Exercise aim
Wherever the listing has a line with the string "case", copy that line out.

Data excerpts
________________________________________

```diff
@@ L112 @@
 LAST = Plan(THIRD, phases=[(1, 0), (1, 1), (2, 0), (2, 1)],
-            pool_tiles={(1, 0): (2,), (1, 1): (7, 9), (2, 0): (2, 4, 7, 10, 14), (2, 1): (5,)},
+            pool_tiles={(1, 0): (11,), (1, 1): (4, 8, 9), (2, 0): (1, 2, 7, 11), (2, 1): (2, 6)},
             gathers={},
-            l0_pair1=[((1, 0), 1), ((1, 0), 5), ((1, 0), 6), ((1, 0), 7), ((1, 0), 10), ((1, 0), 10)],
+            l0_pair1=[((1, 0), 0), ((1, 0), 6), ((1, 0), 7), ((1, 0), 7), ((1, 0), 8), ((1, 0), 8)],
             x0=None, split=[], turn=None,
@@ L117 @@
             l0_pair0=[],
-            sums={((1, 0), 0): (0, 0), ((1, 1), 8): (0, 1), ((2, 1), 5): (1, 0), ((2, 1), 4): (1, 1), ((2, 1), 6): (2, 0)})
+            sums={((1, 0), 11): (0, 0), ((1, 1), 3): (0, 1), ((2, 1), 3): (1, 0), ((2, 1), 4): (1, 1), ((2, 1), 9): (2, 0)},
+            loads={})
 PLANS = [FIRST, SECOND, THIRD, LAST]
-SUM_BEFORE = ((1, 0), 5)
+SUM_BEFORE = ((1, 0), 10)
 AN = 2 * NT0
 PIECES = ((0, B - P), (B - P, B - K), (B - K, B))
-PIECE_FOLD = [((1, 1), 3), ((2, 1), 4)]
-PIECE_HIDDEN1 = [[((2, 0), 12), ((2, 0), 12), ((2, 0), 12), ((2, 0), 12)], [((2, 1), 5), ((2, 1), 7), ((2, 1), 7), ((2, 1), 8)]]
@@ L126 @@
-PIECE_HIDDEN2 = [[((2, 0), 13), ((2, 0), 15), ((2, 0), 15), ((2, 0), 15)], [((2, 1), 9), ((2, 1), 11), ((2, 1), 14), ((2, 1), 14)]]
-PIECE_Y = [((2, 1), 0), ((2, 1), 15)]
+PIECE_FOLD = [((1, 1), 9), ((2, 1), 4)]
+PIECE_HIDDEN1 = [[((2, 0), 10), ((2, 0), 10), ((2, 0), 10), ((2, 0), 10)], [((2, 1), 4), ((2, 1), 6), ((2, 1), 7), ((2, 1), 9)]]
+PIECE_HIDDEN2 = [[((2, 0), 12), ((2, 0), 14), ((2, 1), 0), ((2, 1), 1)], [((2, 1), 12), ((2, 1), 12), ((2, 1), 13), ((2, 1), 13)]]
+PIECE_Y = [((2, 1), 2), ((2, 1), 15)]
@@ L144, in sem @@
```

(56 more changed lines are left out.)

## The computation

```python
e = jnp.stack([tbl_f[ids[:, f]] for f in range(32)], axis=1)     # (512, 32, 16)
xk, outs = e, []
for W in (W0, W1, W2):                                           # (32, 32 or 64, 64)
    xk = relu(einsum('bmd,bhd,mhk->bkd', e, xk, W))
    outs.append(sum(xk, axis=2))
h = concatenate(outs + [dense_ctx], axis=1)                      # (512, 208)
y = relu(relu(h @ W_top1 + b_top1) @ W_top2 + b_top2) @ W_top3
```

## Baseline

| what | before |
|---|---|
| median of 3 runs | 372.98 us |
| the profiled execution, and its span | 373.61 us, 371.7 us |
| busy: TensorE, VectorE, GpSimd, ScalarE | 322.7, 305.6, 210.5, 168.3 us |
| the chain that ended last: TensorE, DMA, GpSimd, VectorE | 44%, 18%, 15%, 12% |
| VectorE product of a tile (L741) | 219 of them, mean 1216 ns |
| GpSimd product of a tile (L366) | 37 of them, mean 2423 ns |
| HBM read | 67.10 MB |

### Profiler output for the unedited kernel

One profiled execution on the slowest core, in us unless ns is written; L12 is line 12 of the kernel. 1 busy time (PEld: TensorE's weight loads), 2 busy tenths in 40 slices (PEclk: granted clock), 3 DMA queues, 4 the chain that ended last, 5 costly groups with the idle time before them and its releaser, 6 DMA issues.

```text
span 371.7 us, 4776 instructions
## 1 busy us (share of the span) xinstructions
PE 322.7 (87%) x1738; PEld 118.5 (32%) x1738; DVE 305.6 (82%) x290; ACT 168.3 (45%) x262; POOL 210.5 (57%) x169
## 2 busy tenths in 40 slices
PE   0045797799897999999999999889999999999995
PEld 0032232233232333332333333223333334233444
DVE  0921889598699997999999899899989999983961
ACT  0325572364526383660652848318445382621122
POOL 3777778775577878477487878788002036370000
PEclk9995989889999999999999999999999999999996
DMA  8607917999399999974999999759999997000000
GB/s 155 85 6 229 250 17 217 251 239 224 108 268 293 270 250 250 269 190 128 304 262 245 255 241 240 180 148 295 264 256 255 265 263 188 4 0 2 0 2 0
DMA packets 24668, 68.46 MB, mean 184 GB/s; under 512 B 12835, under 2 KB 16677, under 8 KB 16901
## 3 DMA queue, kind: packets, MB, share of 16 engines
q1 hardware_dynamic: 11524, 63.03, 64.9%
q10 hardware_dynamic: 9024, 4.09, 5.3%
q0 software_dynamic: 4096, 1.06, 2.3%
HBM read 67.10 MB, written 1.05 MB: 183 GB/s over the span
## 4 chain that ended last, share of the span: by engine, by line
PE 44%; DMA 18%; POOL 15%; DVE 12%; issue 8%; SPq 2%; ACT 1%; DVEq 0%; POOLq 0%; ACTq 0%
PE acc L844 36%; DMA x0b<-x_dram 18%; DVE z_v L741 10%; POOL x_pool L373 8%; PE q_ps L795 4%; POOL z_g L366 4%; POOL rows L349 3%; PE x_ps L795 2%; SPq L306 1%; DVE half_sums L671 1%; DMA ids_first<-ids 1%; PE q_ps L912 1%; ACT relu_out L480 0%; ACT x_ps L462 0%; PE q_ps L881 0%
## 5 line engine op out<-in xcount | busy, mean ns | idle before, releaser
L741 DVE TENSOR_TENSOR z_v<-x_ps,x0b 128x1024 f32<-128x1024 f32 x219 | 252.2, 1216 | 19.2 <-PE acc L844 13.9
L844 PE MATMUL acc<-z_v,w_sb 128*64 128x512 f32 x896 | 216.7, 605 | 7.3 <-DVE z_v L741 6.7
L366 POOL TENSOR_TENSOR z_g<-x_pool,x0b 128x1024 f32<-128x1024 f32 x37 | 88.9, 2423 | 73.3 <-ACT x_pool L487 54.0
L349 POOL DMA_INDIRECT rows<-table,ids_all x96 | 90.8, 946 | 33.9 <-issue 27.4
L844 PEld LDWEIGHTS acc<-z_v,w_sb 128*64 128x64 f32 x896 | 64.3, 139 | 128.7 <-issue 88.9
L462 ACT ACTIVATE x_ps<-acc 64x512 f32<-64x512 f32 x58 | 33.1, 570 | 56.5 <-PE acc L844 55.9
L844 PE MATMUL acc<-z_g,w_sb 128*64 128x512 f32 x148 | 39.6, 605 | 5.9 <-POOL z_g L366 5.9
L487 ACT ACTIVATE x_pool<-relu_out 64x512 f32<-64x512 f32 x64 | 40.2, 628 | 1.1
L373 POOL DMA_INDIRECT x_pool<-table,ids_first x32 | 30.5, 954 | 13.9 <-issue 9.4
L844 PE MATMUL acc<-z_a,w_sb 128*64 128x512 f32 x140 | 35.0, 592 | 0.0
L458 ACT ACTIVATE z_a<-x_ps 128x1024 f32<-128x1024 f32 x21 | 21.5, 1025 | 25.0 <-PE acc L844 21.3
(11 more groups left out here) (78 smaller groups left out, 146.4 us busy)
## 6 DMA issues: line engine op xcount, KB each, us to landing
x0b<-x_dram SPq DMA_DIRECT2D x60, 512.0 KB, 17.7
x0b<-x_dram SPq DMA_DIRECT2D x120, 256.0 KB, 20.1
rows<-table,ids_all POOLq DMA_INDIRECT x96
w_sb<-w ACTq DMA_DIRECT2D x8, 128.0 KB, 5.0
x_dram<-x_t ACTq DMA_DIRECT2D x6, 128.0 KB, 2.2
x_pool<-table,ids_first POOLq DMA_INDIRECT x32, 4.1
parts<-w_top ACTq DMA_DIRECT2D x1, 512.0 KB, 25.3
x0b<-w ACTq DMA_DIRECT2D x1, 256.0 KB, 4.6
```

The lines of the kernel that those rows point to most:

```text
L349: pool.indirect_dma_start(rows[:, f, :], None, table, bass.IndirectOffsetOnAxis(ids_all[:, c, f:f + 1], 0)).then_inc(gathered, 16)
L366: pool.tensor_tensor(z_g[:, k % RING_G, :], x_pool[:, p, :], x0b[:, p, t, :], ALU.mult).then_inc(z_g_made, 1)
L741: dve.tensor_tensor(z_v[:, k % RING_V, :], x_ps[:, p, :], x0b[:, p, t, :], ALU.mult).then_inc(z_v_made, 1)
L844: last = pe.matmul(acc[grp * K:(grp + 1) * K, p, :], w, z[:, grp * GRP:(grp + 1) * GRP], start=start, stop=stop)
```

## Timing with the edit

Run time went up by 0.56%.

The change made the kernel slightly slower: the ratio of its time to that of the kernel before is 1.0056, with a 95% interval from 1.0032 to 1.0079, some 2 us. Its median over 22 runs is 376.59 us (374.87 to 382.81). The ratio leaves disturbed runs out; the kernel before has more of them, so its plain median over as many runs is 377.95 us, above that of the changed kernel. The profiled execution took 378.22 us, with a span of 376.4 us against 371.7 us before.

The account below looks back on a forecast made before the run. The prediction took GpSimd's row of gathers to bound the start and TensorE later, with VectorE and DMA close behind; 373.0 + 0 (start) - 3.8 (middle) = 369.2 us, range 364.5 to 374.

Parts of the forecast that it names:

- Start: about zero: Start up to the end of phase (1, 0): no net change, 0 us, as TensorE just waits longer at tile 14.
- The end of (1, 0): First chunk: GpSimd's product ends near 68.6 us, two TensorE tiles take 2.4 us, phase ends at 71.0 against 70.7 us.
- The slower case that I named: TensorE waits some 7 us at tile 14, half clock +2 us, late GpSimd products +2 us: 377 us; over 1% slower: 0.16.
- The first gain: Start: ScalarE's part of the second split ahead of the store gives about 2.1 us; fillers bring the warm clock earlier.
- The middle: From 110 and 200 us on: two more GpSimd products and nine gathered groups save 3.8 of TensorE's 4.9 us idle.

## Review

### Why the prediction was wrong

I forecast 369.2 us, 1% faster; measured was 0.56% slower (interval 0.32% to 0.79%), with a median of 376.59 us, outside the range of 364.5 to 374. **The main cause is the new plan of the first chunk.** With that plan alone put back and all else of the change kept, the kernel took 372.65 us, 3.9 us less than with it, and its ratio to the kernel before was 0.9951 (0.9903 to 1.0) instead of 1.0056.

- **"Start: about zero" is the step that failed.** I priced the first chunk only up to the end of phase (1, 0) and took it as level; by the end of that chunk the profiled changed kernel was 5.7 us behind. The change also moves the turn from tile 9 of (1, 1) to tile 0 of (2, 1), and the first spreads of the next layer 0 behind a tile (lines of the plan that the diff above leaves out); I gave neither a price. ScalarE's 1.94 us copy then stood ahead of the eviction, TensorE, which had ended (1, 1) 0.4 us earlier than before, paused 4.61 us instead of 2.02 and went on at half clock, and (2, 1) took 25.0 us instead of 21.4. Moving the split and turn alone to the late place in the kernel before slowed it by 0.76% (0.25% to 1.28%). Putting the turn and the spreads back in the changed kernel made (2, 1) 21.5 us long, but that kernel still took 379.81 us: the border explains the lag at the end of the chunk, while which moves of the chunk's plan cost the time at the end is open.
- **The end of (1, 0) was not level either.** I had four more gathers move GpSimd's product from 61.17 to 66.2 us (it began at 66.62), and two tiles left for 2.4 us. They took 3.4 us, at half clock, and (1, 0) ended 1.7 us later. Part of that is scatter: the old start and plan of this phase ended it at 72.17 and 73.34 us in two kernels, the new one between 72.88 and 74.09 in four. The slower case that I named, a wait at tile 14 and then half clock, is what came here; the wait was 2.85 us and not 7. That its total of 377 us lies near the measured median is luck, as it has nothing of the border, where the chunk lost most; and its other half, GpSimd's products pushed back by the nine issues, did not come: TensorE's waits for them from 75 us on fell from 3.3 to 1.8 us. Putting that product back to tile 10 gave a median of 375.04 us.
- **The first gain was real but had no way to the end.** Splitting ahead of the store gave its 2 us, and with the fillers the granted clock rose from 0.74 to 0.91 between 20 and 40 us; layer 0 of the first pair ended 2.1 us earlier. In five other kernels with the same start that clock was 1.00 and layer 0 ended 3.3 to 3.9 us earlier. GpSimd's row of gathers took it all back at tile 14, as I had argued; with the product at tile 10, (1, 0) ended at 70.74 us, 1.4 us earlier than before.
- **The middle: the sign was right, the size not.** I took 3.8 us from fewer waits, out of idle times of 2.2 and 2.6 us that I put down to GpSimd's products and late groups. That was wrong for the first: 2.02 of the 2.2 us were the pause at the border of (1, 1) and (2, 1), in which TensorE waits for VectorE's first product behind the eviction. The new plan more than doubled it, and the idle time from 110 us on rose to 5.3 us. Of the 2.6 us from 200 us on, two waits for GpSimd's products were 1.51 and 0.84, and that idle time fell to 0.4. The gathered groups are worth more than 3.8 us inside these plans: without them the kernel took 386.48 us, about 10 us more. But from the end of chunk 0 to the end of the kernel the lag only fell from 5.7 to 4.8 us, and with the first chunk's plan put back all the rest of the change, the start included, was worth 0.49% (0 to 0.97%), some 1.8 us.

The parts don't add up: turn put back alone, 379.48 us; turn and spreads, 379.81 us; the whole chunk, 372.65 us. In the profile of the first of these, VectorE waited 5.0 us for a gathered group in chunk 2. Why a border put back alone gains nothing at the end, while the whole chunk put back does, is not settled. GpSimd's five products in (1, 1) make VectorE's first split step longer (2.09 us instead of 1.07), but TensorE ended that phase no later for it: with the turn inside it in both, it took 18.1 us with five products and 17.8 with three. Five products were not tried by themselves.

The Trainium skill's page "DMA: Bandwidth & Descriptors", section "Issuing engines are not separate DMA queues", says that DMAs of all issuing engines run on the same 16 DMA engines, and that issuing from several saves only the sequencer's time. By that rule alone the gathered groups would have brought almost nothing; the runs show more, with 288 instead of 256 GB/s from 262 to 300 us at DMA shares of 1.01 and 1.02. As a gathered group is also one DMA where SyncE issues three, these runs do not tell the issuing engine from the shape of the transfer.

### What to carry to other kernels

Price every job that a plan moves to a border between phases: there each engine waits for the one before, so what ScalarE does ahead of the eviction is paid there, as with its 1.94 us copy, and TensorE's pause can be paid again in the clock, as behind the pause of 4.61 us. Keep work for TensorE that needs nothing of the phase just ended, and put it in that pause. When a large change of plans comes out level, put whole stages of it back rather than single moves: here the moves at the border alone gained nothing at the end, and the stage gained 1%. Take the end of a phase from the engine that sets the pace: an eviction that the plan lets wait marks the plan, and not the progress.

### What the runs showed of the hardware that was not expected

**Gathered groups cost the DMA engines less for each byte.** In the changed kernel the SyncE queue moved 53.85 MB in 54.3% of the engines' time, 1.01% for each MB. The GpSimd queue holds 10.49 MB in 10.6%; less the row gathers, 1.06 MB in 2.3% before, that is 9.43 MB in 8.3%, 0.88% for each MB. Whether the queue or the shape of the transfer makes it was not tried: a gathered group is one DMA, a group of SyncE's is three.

________________________________________

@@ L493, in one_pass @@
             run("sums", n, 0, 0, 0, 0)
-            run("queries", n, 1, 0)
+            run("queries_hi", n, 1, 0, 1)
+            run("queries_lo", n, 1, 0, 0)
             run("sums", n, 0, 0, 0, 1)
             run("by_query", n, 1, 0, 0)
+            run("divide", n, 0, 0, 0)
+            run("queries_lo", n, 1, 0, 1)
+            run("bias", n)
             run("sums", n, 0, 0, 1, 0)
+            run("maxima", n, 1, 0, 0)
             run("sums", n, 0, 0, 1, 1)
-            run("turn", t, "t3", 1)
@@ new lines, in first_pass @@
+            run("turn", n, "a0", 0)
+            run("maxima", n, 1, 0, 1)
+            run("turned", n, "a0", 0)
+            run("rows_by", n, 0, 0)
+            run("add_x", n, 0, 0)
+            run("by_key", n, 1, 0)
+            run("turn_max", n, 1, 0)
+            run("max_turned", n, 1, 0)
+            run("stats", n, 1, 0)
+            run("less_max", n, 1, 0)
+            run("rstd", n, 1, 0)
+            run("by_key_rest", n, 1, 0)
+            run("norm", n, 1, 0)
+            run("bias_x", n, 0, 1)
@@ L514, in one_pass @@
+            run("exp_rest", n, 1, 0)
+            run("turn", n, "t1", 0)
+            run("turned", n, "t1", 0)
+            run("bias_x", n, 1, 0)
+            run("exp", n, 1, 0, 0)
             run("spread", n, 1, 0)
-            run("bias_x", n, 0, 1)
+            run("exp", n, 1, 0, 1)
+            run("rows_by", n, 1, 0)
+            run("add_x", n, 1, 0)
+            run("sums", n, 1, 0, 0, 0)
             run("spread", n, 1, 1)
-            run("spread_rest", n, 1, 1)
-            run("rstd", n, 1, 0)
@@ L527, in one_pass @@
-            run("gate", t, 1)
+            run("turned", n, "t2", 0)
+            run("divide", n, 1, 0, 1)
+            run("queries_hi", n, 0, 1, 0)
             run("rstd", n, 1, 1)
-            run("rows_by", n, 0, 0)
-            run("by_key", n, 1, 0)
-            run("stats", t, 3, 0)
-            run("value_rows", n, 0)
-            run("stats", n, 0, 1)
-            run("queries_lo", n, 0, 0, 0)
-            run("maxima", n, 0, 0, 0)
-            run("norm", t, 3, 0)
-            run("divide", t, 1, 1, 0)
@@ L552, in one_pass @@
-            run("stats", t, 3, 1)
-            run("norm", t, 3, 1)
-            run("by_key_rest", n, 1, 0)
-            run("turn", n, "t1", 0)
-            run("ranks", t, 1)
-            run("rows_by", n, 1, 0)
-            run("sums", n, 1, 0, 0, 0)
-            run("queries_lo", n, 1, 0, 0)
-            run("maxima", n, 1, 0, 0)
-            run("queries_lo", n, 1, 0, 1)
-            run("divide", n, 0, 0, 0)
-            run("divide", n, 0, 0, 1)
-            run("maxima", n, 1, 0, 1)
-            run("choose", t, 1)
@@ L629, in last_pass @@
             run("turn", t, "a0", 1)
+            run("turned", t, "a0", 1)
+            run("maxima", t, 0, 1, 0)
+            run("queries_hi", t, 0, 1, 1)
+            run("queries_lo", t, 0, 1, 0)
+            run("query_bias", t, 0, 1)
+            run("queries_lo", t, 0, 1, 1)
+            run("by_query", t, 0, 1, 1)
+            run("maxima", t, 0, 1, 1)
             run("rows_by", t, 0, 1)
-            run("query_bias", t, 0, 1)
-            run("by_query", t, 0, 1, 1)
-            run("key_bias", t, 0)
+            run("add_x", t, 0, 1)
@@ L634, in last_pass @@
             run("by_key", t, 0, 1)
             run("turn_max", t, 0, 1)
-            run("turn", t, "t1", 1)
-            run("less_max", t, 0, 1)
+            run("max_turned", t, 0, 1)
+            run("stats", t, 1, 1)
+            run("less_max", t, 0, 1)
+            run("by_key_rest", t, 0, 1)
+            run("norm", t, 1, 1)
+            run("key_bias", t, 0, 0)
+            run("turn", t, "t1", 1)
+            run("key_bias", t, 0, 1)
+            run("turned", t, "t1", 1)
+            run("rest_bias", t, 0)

________________________________________

Reply to the task
- The slower case that I named: TensorE waits some 7 us at tile 14, half clock +2 us, late GpSimd products +2 us: 377 us; over 1% slower: 0.16.
- **The end of (1, 0) was not level either.** I had four more gathers move GpSimd's product from 61.17 to 66.2 us (it began at 66.62), and two tiles left for 2.4 us. They took 3.4 us, at half clock, and (1, 0) ended 1.7 us later. Part of that is scatter: the old start and plan of this phase ended it at 72.17 and 73.34 us in two kernels, the new one between 72.88 and 74.09 in four. The slower case that I named, a wait at tile 14 and then half clock, is what came here; the wait was 2.85 us and not 7. That its total of 377 us lies near the measured median is luck, as it has nothing of the border, where the chunk lost most; and its other half, GpSimd's products pushed back by the nine issues, did not come: TensorE's waits for them from 75 us on fell from 3.3 to 1.8 us. Putting that product back to tile 10 gave a median of 375.04 us.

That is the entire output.